Terug naar navigatie - Begroting op hoofdlijnen - Algemeen beeld

Zoals u van ons gewend bent, laten we in de programmabegroting zien wat we in het komende jaar en de jaren daarna willen bereiken en hoe we dat gaan doen. Dit jaar heeft een bijzonder karakter: 2026 is het laatste jaar van het huidige collegeprogramma ‘Samen blijven bouwen aan een sterk Weststellingwerf’. In maart vinden de gemeenteraadsverkiezingen plaats, waarna een nieuw college aan de slag gaat. Dat maakt deze begroting deels een afronding van lopende ambities en deels een voorbereiding op de toekomst. Daarbij bevinden we ons in onzekere tijden. Sinds de val van het kabinet is nog onduidelijk welke keuzes het Rijk gaat maken en welke effecten dit zal hebben op onze gemeente. Zoals gebruikelijk baseren we deze begroting daarom op de gegevens, informatie en ontwikkelingen die nu bekend zijn. Onze ambities uit ‘Samen blijven bouwen aan een sterk Weststellingwerf’ blijven leidend en deze begroting weerspiegelt het vasthouden aan dat ambitieuze karakter, juist in een periode van verandering en onzekerheid.

Financieel beeld 2026-2029

Terug naar navigatie - Begroting op hoofdlijnen - Financieel beeld 2026-2029

Onze begroting is structureel sluitend
Met deze begroting kunnen wij, anders dan in de afgelopen twee jaren, weer een structureel sluitend financieel beeld presenteren. Ook meerjarig sluit de begroting. Dit resultaat is mede mogelijk doordat er vanuit het Rijk alsnog aanvullende middelen beschikbaar zijn gesteld. De eerder ingezette lobby heeft hier zijn werk gedaan. Een deel van de aanvullende middelen is structureel, maar het grootste deel betreft incidentele bijdragen. Daarmee worden de financiële knelpunten niet opgelost, maar vooruitgeschoven: het zogenoemde “ravijn” is minder diep geworden en verschuift naar 2028. Daarnaast hebben wij het project 'Ombuigingen 2026 en verder' uitgevoerd. Door vanuit dat project een aantal grotendeels technische maatregelen door te voeren is ruim € 1,6 miljoen omgebogen. Deze combinatie van extra rijksmiddelen en eigen ingrepen maakt dat wij op dit moment een sluitende meerjarenbegroting kunnen presenteren.

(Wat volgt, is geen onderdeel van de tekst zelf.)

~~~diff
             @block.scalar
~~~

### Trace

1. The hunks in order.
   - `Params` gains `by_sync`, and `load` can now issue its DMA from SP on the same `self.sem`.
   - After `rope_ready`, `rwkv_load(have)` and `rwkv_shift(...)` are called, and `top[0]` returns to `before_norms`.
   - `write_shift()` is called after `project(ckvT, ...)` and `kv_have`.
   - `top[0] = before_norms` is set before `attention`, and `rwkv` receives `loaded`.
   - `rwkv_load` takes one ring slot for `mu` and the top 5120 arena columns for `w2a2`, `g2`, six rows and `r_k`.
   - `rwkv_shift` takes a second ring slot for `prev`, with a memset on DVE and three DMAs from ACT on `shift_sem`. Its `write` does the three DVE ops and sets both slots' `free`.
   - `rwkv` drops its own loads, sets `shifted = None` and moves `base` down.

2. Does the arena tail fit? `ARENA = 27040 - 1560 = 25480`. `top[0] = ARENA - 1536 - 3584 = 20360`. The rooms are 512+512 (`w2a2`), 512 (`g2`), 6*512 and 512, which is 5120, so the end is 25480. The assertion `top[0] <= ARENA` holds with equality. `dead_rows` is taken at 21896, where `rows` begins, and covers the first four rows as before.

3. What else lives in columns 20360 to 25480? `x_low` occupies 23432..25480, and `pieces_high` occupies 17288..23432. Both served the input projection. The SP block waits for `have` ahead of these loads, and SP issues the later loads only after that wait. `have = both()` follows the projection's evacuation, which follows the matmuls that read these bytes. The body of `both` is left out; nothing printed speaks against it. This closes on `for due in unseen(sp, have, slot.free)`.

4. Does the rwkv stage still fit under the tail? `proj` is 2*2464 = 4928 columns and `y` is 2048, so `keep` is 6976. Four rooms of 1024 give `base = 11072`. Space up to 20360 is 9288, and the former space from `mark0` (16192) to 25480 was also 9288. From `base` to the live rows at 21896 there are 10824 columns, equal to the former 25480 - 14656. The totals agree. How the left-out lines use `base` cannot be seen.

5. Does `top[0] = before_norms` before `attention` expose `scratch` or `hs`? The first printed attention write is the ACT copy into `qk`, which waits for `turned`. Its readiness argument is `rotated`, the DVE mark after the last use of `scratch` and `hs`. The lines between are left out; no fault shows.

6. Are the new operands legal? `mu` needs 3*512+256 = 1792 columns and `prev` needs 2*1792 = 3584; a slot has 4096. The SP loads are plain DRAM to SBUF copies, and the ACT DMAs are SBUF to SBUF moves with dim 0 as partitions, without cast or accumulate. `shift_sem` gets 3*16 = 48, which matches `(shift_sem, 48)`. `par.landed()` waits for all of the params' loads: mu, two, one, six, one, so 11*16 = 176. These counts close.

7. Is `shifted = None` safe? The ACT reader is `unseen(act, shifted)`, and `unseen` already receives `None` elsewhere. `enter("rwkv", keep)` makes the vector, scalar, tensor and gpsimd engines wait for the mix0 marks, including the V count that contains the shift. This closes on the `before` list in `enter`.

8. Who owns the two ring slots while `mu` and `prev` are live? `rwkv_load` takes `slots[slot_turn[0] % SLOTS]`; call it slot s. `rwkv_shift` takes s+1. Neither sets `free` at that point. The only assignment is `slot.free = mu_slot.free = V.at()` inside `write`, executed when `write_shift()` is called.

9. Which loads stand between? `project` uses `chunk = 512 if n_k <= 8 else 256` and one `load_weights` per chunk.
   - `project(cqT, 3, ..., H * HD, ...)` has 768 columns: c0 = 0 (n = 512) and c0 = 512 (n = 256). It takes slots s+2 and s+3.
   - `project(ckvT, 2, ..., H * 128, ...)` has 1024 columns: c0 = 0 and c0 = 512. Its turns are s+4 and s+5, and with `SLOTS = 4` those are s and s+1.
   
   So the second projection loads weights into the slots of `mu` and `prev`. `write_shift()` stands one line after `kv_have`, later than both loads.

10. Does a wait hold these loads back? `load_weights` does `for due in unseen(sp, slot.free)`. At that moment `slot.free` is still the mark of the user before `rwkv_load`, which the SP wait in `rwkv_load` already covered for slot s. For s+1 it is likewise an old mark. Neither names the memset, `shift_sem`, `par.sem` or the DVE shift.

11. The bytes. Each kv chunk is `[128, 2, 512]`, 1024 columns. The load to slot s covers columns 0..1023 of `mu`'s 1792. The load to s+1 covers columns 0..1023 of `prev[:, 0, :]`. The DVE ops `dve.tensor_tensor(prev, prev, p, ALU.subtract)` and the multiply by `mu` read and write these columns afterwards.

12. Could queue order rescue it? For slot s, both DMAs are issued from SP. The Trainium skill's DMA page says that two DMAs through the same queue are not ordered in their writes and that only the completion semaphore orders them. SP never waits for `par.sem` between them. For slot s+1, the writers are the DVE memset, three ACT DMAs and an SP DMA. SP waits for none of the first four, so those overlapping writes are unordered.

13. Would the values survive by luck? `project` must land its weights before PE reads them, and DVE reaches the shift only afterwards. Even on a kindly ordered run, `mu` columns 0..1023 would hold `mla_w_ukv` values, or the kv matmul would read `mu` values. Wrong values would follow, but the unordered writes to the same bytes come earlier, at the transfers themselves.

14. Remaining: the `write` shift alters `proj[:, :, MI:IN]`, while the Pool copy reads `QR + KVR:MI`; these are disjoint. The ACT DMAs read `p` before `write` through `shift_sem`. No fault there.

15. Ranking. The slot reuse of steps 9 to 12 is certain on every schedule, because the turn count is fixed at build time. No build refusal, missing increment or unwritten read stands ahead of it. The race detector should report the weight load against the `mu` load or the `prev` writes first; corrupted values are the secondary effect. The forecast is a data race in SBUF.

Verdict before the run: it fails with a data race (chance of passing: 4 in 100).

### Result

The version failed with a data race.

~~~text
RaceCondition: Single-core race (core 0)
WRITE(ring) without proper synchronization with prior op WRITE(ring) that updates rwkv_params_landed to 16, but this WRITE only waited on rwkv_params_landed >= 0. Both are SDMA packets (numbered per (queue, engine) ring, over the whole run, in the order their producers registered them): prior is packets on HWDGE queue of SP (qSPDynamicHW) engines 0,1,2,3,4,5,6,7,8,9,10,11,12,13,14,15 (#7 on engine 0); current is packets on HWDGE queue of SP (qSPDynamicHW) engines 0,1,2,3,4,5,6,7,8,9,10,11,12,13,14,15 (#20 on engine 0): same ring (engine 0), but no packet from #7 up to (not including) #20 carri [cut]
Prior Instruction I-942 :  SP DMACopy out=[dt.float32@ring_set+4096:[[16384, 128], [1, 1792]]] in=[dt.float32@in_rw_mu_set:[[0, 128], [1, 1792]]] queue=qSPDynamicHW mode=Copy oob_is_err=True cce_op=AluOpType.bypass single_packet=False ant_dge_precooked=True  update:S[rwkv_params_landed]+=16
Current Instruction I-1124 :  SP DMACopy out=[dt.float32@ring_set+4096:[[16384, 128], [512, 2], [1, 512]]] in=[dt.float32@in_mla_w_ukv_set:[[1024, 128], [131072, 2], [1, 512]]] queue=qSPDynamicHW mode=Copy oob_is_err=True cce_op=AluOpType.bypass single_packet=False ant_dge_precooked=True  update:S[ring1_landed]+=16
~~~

Onzekerheden en risico's in de toekomst
Ondanks dit positieve beeld voor de komende jaren zijn er belangrijke onzekerheden. Doordat het Rijk grotendeels incidentele middelen beschikbaar stelt, is onduidelijk of de inkomsten op langere termijn – met name uit het gemeentefonds – voldoende blijven om onze taken uit te voeren. Een belangrijk deel van de extra middelen hangt bovendien samen met de hervormingsagenda jeugd. Gemeenten krijgen hierdoor in 2026 en 2027 tijdelijk verlichting. Vanaf 2028 moeten de volledige besparingen echter alsnog worden gerealiseerd. Het Rijk gaat er daarnaast vanuit dat maatregelen, zoals strengere regels voor de duur van trajecten en mogelijke eigen bijdragen, nog meer besparingen opleveren. Gemeenten en de VNG plaatsen daar vraagtekens bij. Ook geldt dat de middelen voor jeugdzorg niet voldoende worden geïndexeerd, terwijl de kosten naar verwachting blijven stijgen. Deze risico’s, samen met de ontwikkelingen die wij eerder in de Kadernota 2026 hebben benoemd, blijven nadrukkelijk aanwezig.

Specifieke uitkeringen
Het demissionaire kabinet had als doel het aantal specifieke uitkeringen (SPUKs) terug te brengen en meer middelen via de algemene uitkering beschikbaar te stellen. Dit zou een besparing (10%) opleveren, maar de gemeenten zouden niet direct gekort worden. In de praktijk blijkt dit anders uit te pakken. Niet alle specifieke uitkeringen kunnen worden omgezet en op een aantal SPUKs wordt alsnog een korting van 10% toegepast. Bovendien is voor enkele specifieke uitkeringen nog onduidelijk wat de toekomst brengt. Twee van onze grootste SPUKs lijken weliswaar over te gaan naar de algemene uitkering, maar ook hier geldt een korting van 10%. Dit vormt een extra risico binnen onze meerjarenbegroting.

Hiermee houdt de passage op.